After the mixed success that was Imploding the Mirage, The Killers have released an album, unlike anything they’ve made before. Pressure Machine, released via Island Records/UMG Recordings, is a quiet and subdued album that acts as a character study of the American Mountain West, in all its glory, banality, and pain.
Now and again, Pressure Machine harkens back to previous albums like Sam’s Town, but by and large, this album works on its own. Dynamic synthesizers and grandiose guitar solos are traded for quiet, contemplative strings sections and moving piano melodies propped up by interviews conducted in Flowers’ hometown of Nephi, UT.
These interviews featured sporadically throughout the album offer a unique way of framing the conversation around the American Mountain West. A conversation which by and large, is driven by unglamorous tales of drug abuse and the religious/social pressure to conform. When looking at the entire album, over half of the album features these interviews as a way of moving the album’s plot along. For some, this may seem like a rather clunky attempt at cramming as much information as possible into an hour-long album.

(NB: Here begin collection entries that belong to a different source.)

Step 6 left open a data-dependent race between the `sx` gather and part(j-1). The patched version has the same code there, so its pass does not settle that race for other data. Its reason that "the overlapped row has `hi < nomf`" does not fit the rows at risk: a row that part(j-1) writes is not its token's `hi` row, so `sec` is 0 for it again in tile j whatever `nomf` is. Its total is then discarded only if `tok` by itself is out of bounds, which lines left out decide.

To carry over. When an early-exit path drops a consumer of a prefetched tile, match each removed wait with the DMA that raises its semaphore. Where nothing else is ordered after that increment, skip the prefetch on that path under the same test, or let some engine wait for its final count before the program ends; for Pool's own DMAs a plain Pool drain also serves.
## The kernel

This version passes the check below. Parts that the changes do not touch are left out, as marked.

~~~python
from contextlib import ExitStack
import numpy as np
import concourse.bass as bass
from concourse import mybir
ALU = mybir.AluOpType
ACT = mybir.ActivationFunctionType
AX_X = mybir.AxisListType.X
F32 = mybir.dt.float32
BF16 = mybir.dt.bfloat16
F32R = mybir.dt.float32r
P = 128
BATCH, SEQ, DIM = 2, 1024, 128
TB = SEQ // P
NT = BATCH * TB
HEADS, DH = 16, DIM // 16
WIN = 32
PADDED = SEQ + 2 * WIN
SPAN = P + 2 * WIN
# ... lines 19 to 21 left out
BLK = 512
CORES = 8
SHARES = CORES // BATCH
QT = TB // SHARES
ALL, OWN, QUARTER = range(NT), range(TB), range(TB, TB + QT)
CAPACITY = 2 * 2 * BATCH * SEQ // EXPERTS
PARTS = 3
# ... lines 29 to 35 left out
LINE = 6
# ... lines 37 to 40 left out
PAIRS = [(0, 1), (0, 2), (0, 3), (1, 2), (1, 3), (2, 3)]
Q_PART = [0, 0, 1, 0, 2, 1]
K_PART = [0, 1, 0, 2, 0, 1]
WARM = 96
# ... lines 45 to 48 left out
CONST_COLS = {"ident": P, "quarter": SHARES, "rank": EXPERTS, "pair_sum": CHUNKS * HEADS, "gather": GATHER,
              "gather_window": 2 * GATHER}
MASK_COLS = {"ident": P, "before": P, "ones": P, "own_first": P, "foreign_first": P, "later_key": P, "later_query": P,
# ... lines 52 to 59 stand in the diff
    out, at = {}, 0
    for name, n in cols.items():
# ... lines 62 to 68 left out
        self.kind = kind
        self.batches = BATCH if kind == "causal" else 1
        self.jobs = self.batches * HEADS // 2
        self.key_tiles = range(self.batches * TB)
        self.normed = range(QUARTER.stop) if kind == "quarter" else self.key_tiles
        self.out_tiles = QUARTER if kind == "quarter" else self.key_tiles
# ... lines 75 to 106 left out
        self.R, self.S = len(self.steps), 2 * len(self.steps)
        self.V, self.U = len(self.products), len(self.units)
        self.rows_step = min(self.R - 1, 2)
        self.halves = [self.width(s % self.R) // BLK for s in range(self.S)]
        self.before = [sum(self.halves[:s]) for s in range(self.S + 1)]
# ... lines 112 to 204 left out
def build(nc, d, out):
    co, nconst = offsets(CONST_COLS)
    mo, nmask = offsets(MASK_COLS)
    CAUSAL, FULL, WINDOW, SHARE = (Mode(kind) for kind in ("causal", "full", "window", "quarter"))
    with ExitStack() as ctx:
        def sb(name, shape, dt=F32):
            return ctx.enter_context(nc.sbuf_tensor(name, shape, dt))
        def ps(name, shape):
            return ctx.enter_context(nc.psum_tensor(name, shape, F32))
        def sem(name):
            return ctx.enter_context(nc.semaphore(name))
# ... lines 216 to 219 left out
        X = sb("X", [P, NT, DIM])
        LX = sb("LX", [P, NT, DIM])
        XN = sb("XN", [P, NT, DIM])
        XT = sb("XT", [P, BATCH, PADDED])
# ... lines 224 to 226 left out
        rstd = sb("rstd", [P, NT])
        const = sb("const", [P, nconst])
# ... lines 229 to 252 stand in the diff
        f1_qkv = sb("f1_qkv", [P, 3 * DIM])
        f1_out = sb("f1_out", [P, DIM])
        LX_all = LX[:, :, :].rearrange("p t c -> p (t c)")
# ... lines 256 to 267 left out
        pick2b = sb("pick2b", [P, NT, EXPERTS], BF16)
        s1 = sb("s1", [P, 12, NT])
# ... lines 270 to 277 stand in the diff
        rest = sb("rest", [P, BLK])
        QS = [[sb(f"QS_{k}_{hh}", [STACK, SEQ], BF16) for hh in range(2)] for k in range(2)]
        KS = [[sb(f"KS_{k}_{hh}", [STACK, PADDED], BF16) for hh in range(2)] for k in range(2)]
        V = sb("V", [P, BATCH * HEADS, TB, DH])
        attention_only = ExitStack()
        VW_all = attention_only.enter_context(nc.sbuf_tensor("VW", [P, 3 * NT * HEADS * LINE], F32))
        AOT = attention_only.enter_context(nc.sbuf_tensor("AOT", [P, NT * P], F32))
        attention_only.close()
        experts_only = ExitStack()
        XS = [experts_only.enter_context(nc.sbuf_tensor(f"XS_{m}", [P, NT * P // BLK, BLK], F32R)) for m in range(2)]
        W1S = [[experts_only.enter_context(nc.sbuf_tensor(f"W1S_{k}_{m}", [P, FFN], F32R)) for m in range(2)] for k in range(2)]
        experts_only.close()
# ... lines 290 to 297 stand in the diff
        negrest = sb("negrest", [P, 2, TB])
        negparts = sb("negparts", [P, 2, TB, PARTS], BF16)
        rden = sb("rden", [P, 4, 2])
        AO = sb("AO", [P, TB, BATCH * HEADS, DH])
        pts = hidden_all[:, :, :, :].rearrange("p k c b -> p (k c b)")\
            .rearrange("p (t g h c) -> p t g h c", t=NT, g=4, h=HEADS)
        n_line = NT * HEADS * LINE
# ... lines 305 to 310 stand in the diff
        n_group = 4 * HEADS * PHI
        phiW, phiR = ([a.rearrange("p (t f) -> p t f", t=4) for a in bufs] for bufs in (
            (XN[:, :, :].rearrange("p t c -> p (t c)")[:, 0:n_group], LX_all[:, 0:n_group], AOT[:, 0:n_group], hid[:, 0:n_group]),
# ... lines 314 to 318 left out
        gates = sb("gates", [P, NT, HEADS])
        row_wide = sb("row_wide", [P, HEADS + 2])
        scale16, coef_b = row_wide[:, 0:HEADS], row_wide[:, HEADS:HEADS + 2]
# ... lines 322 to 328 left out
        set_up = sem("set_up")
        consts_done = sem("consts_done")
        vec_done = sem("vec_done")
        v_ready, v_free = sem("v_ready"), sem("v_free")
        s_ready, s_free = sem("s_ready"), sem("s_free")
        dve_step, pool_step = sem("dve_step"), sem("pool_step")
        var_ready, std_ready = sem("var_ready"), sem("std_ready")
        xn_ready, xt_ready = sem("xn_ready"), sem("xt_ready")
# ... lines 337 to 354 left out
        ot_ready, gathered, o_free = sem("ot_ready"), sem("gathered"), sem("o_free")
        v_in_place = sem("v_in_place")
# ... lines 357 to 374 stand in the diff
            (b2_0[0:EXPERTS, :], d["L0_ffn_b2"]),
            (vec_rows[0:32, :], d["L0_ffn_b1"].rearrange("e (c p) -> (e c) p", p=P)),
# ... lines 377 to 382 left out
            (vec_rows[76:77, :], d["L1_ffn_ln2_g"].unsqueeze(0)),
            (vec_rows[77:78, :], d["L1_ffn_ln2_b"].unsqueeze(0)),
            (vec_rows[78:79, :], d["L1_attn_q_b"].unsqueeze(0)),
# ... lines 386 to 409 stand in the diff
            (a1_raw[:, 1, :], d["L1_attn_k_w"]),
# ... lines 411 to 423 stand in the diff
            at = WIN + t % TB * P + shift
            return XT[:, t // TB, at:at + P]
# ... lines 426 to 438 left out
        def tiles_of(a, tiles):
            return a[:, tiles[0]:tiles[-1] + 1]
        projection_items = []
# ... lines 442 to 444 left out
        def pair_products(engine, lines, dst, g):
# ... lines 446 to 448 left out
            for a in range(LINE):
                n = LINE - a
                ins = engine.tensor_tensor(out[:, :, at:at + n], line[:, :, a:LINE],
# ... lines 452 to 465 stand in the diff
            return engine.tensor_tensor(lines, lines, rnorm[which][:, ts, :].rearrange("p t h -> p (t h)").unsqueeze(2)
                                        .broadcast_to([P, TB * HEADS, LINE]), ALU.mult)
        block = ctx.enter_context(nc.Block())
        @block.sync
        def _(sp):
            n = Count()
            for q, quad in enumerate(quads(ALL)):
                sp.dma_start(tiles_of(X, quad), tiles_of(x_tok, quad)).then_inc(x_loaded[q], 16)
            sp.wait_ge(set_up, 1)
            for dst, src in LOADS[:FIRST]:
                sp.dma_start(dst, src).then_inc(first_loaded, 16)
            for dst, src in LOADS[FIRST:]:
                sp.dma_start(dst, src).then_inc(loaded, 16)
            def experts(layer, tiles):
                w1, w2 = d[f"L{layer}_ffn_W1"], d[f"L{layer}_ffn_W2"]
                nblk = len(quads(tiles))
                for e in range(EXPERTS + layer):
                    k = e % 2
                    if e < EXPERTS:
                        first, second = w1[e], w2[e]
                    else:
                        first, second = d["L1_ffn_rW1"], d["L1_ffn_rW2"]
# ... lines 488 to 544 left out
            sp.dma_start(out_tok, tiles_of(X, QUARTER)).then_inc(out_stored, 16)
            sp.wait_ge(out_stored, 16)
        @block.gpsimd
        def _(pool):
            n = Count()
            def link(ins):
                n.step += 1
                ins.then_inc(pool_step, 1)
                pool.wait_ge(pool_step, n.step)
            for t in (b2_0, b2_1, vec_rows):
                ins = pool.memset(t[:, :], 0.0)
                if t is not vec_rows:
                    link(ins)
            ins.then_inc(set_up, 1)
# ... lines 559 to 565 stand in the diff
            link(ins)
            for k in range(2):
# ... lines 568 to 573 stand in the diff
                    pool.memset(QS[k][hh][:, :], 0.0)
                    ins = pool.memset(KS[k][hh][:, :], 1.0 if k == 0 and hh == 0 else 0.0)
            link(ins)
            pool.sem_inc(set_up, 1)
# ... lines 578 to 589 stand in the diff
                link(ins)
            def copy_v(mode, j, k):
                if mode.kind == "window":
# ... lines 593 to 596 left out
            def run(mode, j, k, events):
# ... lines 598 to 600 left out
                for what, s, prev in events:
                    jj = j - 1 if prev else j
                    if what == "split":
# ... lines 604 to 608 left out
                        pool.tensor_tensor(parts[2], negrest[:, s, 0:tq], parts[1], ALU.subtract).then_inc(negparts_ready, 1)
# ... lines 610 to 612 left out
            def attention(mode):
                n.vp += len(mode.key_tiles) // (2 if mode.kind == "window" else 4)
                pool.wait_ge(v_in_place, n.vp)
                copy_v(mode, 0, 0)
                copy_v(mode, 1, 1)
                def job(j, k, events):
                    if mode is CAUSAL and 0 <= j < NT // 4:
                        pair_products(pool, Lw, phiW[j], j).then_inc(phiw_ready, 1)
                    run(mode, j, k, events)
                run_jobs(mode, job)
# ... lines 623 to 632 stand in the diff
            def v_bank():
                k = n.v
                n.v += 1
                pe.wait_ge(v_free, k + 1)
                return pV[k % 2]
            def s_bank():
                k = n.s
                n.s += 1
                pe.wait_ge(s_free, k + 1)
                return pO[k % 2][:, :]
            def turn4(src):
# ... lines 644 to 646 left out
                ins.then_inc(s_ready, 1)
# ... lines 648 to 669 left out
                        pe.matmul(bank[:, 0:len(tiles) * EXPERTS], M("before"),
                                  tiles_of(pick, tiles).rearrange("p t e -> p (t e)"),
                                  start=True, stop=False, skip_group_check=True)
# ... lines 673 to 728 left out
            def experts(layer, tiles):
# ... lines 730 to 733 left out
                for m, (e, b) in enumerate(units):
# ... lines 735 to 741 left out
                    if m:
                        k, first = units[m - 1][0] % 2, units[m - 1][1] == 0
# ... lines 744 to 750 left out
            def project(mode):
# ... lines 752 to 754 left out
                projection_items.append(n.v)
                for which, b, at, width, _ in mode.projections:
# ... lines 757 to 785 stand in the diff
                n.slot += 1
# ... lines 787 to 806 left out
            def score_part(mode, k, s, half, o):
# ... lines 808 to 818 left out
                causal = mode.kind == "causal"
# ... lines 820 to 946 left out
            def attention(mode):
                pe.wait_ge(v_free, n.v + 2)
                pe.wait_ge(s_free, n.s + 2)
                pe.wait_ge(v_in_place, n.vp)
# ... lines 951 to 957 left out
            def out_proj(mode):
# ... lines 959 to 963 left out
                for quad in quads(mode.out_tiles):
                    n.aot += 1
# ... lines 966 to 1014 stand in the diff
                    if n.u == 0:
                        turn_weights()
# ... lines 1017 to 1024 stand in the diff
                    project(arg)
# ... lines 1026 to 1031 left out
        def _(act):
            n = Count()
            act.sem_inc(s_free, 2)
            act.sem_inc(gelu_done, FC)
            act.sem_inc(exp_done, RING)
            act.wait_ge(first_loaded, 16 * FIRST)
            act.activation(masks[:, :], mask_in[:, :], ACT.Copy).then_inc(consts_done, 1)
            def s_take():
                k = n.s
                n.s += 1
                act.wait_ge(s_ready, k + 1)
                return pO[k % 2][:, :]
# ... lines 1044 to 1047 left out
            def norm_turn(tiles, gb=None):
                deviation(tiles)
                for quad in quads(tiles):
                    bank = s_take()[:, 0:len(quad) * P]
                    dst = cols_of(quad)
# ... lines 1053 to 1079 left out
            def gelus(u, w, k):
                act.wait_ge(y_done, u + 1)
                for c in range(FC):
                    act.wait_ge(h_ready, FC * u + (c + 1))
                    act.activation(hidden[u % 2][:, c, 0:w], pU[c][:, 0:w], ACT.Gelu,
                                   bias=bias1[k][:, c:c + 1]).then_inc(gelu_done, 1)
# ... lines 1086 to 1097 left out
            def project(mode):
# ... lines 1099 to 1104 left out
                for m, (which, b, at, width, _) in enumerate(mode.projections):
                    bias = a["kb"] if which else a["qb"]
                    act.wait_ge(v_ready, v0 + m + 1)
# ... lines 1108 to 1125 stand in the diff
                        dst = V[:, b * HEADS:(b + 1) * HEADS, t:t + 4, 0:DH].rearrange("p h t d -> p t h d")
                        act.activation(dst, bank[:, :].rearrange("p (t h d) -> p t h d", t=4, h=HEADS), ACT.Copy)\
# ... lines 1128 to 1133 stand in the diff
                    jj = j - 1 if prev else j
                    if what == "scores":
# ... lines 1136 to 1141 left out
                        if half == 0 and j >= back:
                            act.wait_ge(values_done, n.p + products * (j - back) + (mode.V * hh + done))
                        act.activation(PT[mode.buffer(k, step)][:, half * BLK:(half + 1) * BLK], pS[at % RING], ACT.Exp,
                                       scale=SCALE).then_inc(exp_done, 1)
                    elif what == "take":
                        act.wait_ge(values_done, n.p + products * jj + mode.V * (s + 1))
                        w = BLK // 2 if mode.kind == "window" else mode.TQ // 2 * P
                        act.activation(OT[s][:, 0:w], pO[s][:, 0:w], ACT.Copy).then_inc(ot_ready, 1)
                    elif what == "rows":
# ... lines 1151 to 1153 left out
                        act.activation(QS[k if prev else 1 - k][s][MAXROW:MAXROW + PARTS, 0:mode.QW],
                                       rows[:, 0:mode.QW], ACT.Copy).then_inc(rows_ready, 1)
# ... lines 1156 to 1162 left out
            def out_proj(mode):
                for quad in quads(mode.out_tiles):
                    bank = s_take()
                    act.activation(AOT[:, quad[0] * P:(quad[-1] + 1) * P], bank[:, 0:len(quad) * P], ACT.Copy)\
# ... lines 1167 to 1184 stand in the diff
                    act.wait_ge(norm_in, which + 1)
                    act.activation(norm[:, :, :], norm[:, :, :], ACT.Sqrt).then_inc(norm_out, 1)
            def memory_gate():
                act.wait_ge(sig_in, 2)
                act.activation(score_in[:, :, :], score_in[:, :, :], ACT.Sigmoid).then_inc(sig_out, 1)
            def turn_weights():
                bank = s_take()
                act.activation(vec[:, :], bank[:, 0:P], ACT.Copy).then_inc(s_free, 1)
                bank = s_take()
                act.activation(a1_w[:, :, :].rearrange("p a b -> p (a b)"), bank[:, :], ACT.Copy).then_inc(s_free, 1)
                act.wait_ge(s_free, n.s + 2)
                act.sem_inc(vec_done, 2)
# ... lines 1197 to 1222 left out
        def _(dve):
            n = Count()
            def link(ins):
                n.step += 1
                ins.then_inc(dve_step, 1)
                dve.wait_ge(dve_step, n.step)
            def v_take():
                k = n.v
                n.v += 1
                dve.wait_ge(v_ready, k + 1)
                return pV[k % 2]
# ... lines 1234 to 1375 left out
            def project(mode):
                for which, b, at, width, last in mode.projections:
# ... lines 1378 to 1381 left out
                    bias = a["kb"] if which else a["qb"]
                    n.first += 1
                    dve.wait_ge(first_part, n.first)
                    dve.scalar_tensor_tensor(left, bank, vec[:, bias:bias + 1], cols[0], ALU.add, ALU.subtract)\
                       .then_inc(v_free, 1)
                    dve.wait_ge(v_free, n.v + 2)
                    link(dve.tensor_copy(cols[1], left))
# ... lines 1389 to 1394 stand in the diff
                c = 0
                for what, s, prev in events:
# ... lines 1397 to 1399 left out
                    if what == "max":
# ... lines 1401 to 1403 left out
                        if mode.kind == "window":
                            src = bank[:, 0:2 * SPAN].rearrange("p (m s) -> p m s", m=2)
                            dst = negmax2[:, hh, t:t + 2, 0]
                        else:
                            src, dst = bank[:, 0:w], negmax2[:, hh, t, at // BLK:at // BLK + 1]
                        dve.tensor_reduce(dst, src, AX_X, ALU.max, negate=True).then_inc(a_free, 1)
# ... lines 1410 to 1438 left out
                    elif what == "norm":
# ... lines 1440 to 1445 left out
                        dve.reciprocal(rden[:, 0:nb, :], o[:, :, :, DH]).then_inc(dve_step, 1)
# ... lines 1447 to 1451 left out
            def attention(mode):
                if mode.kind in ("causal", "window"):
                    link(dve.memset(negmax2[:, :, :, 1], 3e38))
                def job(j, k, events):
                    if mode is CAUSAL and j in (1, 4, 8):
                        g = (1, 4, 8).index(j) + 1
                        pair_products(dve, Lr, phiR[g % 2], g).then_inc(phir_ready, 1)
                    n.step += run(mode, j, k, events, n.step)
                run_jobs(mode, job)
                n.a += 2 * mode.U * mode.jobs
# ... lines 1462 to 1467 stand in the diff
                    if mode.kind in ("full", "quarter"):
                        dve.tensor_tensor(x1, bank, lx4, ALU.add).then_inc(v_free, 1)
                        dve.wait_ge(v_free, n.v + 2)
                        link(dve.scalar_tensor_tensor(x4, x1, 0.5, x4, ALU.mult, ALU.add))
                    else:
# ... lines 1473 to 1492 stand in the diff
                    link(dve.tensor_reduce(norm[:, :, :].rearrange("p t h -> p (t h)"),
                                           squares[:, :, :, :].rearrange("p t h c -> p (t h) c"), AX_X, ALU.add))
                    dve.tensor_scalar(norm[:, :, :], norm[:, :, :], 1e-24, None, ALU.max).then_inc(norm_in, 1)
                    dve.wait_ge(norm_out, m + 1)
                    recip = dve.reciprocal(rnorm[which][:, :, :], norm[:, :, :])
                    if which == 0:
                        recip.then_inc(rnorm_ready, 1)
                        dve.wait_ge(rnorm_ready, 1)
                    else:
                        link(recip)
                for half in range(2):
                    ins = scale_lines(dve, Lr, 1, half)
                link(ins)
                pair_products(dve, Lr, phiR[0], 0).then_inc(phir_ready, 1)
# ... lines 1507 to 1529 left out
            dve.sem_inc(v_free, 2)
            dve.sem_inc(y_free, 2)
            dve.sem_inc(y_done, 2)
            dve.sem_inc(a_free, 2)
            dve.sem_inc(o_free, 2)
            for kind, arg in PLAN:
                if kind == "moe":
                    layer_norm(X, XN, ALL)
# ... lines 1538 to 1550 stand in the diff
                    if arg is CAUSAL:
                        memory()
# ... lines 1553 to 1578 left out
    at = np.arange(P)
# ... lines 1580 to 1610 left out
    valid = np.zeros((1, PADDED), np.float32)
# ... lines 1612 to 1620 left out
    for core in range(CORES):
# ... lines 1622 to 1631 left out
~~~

On the other hand, however, one could argue that this perceived clunkiness is by design. As someone who lived approximately 6hrs from Nephi, in the American Mountain West of Wyoming, this rugged/unrefined approach is reminiscent of the area. It isn’t this glamourous all-put-together area, things don’t fit, and things don’t make sense, and so, the fact that this album is “rough around the edges” merely adds to the artwork and shows the versatility and mastery Flowers has over his storytelling.
If Pressure Machine were to have the same refined approach as Hot Fuss or even Battle Born, it wouldn’t have worked.
From start to finish, Pressure Machine is a masterful work of art depicting the duality of living in a small town. A listeners’ first glimpse into this duality is on “Quiet Town,” where we get a look into what the train means to the town of Nephi.
“Oh yeah, oh no, the train, the train. Every two or three years, the train kills somebody. Every two or three years, yeah. Everybody knows about the train, ok? You hear it constantly.”
Following the interview, the rest of the song recounts the virtues of these hardworking people and how the town struggles to deal with the opioid crisis and with a slate of teenage deaths. This duality is further established in “In the Car Outside,” where we get a glimpse into the social lives of those in Nephi and how by and large, they’re willing to help one another. Granted, although this track has a heartwarming feel to it, insidious darkness lurks at the periphery with references to “the train” seeping in.
“I told her if she ever needed a helping hand / I would lend, swear to god / It’s like the part of me that’s screaming not to jump gets lost / In the sound of the train, it’s a lot.”
And at the end of the album on “The Getting By,” we see Flowers writing an honest love letter to life in Nephi. But much like “Quiet Town” and “In the Car Outside,” this track closes with the sound of a locomotive train approaching. In conclusion, The Killers’ Pressure Machine is this bleak, nihilistic look into the death of the American Mountain West. And although Flowers does have moments of hope, the album seems to depict the death of innocence for many who grew up in towns like Nephi.